■ **Your instructions**: Consider the listing below. Extract exactly the lines from the line containing "come out right." to the line containing "11. Consequence. At", both included.

■ **Input material**:
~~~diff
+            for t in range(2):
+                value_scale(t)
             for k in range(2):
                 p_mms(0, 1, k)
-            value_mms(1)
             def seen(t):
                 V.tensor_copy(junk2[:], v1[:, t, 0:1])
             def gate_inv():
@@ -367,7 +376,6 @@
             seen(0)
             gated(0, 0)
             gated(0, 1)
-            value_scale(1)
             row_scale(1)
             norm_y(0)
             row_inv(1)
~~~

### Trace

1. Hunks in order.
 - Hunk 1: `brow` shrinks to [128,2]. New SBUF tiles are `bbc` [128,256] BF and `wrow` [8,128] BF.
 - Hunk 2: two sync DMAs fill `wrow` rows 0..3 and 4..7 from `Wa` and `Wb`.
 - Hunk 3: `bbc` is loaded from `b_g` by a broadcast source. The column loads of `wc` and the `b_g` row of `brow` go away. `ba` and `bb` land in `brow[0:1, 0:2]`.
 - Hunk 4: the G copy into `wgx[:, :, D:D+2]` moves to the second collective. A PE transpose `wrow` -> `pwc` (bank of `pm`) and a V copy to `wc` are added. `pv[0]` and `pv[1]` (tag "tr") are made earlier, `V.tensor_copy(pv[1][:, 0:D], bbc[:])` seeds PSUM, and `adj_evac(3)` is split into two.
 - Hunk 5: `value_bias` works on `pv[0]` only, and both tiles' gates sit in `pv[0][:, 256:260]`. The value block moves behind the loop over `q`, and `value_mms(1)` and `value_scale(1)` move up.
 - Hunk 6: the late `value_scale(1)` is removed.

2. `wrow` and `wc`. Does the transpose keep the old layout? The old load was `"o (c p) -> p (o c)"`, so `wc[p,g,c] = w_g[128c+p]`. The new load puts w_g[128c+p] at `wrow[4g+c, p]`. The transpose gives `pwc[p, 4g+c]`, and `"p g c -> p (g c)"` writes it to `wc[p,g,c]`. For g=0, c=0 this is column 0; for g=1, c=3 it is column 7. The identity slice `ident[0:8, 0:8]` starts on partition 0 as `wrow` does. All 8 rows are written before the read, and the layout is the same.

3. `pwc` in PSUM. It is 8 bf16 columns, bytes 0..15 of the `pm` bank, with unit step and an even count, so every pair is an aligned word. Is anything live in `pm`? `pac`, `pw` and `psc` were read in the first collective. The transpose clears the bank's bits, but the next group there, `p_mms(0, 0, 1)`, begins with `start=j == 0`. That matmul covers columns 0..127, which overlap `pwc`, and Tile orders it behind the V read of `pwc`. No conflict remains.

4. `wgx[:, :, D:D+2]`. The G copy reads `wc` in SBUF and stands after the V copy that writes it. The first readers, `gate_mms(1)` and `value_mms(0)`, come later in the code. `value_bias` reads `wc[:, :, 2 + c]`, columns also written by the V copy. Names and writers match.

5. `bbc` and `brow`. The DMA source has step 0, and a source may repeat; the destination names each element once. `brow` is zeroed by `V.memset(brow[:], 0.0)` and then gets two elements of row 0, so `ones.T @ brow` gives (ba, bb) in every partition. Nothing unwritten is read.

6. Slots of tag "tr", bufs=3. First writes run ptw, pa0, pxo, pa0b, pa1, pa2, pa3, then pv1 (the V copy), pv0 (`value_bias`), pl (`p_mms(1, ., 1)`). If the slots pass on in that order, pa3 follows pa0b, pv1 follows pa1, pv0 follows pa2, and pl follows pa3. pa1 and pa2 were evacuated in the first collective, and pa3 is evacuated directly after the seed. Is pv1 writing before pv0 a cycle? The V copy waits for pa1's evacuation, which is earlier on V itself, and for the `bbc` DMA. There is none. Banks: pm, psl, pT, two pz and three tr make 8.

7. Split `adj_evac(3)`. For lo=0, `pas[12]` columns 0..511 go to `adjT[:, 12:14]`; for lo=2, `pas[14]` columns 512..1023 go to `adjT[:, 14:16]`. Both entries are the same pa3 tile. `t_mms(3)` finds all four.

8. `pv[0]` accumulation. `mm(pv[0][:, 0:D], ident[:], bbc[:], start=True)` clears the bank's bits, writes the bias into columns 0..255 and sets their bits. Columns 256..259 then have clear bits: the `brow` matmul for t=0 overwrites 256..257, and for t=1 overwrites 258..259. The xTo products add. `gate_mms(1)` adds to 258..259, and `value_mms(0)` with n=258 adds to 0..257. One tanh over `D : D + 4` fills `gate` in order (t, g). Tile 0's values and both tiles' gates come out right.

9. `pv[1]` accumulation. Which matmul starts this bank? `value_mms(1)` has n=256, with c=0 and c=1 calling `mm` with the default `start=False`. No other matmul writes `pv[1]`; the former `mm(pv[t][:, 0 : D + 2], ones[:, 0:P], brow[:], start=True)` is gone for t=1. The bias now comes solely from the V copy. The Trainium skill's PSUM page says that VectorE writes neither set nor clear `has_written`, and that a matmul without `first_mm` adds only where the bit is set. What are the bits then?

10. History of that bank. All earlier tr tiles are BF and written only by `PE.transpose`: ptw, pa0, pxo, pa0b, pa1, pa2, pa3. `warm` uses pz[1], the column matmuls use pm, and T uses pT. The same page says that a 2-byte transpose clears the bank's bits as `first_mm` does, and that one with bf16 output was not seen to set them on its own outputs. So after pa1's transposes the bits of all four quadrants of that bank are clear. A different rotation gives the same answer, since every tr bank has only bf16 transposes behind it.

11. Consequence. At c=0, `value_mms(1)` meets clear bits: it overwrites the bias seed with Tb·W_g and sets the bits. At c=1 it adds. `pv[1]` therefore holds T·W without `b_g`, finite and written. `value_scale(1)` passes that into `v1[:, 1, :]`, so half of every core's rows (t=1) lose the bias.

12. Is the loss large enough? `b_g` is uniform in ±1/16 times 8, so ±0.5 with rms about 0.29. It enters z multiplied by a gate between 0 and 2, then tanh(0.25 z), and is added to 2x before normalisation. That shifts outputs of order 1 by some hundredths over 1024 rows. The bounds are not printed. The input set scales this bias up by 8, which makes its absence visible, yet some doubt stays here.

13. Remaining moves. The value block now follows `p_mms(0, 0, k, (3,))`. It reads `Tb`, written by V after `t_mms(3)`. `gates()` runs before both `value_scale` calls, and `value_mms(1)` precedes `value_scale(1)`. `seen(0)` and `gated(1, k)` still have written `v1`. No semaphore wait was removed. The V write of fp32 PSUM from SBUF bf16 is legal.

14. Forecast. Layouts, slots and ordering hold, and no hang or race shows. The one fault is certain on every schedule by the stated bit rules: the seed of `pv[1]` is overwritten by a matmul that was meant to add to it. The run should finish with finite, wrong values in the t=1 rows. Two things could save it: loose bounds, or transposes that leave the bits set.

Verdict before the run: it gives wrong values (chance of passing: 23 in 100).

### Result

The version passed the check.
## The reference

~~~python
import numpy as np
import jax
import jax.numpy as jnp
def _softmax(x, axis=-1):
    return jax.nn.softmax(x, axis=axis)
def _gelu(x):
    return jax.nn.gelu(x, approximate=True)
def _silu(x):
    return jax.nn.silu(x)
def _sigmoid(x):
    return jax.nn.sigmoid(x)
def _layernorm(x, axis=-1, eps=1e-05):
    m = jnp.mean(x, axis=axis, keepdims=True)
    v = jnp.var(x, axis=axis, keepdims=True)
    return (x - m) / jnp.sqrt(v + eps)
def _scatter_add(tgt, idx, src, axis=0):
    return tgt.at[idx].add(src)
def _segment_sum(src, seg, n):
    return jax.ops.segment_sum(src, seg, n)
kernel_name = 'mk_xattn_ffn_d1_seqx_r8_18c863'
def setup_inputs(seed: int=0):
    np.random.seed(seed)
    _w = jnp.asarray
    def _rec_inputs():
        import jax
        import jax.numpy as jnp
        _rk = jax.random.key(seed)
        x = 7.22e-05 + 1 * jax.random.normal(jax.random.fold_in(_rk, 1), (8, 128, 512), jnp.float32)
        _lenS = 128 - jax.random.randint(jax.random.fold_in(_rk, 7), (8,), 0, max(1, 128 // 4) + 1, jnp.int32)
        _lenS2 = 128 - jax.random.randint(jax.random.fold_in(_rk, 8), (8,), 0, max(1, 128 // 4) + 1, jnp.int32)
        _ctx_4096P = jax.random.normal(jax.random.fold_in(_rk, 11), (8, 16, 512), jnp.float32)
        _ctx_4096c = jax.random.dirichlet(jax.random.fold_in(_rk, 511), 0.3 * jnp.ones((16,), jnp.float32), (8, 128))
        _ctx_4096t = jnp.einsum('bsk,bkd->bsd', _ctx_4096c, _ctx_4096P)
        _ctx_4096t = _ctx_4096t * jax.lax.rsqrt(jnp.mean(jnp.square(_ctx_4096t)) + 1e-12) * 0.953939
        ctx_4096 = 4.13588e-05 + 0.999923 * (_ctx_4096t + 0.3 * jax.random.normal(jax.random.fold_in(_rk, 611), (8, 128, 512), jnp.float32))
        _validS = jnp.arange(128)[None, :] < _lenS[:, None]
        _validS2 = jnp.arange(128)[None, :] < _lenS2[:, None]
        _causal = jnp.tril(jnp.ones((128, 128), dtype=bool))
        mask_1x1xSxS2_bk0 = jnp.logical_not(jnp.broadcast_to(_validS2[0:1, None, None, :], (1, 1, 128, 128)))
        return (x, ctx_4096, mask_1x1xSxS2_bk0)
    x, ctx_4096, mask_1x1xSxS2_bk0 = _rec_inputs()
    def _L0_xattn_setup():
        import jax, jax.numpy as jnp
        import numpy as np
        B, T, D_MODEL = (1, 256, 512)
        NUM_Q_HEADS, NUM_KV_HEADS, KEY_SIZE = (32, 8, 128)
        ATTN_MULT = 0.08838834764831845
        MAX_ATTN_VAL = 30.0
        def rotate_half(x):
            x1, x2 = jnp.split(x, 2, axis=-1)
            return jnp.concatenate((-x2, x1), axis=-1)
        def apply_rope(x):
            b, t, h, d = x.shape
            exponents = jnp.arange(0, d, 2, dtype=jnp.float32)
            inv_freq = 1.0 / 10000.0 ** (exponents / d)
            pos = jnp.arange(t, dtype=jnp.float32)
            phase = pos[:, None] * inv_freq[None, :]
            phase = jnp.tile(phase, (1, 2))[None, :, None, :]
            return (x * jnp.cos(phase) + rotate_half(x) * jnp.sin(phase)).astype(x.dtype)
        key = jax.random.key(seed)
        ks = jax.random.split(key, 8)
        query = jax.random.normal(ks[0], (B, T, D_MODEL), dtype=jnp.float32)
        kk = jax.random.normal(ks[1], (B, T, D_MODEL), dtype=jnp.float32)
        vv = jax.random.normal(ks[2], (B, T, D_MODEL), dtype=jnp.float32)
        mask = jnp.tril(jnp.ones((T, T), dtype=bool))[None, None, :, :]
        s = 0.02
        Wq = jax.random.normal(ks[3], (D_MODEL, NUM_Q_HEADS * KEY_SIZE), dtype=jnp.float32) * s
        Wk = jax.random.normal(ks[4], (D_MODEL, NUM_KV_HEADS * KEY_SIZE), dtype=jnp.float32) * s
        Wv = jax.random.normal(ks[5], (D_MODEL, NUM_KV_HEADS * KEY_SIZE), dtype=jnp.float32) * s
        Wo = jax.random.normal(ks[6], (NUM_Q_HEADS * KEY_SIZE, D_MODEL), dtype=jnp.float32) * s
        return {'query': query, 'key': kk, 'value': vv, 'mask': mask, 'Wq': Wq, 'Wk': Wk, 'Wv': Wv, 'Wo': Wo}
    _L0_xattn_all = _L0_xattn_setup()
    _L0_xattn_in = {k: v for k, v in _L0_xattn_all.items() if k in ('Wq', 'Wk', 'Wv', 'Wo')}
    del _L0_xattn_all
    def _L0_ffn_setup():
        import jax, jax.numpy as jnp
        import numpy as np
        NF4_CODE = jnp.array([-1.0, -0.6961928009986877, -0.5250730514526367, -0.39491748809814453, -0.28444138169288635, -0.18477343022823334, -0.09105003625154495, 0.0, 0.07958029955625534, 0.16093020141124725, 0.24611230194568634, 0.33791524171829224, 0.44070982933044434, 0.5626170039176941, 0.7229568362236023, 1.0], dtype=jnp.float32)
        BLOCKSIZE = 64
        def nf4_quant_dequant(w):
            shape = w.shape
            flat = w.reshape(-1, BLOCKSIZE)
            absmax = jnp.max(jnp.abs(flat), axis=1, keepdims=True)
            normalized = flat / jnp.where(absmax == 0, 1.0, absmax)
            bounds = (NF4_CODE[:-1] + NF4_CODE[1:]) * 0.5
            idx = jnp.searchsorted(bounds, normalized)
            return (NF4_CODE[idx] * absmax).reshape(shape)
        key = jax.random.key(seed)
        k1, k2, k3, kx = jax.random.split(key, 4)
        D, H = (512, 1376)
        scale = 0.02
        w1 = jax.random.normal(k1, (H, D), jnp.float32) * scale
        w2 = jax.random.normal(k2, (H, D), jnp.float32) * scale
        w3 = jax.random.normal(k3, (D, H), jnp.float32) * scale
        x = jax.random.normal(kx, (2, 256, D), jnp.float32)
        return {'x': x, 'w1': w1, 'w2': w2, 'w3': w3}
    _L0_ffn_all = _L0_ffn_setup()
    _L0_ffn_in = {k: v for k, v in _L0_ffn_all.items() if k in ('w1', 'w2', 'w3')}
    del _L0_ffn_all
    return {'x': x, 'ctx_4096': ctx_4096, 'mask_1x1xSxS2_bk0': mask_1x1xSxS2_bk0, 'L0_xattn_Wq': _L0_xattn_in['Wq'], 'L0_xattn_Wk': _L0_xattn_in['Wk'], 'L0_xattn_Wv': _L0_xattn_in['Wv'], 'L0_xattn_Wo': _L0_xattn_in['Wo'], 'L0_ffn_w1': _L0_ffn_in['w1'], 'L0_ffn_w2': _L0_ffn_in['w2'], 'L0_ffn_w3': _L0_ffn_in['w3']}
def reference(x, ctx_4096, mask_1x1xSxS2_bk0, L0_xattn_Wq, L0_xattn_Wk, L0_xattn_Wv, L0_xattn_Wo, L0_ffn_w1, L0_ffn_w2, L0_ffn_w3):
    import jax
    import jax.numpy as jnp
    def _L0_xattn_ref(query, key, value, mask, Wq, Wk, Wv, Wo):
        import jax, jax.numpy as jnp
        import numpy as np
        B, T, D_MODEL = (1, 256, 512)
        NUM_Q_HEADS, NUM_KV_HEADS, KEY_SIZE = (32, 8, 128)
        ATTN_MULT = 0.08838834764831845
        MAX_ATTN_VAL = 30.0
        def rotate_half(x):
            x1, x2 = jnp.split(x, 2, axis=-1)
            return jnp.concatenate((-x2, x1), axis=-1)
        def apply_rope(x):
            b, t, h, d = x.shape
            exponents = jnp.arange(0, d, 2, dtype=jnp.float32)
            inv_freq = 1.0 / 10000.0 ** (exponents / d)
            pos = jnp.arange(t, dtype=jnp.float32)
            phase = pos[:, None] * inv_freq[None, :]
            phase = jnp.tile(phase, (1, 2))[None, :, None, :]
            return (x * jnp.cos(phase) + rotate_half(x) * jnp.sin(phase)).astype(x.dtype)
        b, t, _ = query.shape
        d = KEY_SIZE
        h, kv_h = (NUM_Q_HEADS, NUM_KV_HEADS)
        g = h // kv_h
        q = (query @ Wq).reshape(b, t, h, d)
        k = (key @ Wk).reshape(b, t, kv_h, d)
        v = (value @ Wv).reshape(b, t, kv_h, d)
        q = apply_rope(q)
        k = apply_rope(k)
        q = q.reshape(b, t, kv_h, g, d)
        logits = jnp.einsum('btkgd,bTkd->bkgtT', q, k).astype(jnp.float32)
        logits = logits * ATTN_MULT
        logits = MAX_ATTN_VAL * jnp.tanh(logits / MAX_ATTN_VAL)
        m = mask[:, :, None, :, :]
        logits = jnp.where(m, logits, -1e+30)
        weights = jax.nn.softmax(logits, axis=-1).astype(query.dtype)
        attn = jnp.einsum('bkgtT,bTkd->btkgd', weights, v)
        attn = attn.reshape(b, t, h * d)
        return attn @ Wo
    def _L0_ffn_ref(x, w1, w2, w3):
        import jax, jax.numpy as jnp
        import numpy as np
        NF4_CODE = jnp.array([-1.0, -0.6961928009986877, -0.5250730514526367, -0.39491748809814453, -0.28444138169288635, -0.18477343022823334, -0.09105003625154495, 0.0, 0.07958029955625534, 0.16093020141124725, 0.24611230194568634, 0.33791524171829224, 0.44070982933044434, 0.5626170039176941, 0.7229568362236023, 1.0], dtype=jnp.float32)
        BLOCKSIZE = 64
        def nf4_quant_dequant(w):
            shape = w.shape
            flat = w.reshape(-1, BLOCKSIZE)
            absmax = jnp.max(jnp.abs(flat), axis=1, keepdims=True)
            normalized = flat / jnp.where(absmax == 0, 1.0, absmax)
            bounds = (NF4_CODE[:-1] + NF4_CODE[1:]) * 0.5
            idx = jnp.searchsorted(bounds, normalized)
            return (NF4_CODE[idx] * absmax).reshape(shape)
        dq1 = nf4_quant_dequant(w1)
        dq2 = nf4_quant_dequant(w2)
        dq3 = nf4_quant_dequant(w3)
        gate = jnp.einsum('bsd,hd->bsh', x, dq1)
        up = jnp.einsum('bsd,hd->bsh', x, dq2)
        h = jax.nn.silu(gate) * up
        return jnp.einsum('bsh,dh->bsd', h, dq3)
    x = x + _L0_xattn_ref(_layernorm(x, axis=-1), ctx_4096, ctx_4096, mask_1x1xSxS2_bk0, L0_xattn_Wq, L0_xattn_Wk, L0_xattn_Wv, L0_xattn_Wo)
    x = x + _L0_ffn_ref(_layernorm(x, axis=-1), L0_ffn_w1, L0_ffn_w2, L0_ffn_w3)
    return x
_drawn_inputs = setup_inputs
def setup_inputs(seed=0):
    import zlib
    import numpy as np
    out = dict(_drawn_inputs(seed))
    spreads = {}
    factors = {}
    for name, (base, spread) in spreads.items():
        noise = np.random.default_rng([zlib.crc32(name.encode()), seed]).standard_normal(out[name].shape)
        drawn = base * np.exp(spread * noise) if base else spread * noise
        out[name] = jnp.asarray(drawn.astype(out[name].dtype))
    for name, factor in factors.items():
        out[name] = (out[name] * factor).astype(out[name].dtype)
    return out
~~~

■ **Expected answer**:
8. `pv[0]` accumulation. `mm(pv[0][:, 0:D], ident[:], bbc[:], start=True)` clears the bank's bits, writes the bias into columns 0..255 and sets their bits. Columns 256..259 then have clear bits: the `brow` matmul for t=0 overwrites 256..257, and for t=1 overwrites 258..259. The xTo products add. `gate_mms(1)` adds to 258..259, and `value_mms(0)` with n=258 adds to 0..257. One tanh over `D : D + 4` fills `gate` in order (t, g). Tile 0's values and both tiles' gates come out right.

9. `pv[1]` accumulation. Which matmul starts this bank? `value_mms(1)` has n=256, with c=0 and c=1 calling `mm` with the default `start=False`. No other matmul writes `pv[1]`; the former `mm(pv[t][:, 0 : D + 2], ones[:, 0:P], brow[:], start=True)` is gone for t=1. The bias now comes solely from the V copy. The Trainium skill's PSUM page says that VectorE writes neither set nor clear `has_written`, and that a matmul without `first_mm` adds only where the bit is set. What are the bits then?

10. History of that bank. All earlier tr tiles are BF and written only by `PE.transpose`: ptw, pa0, pxo, pa0b, pa1, pa2, pa3. `warm` uses pz[1], the column matmuls use pm, and T uses pT. The same page says that a 2-byte transpose clears the bank's bits as `first_mm` does, and that one with bf16 output was not seen to set them on its own outputs. So after pa1's transposes the bits of all four quadrants of that bank are clear. A different rotation gives the same answer, since every tr bank has only bf16 transposes behind it.

11. Consequence. At c=0, `value_mms(1)` meets clear bits: it overwrites the bias seed with Tb·W_g and sets the bits. At c=1 it adds. `pv[1]` therefore holds T·W without `b_g`, finite and written. `value_scale(1)` passes that into `v1[:, 1, :]`, so half of every core's rows (t=1) lose the bias.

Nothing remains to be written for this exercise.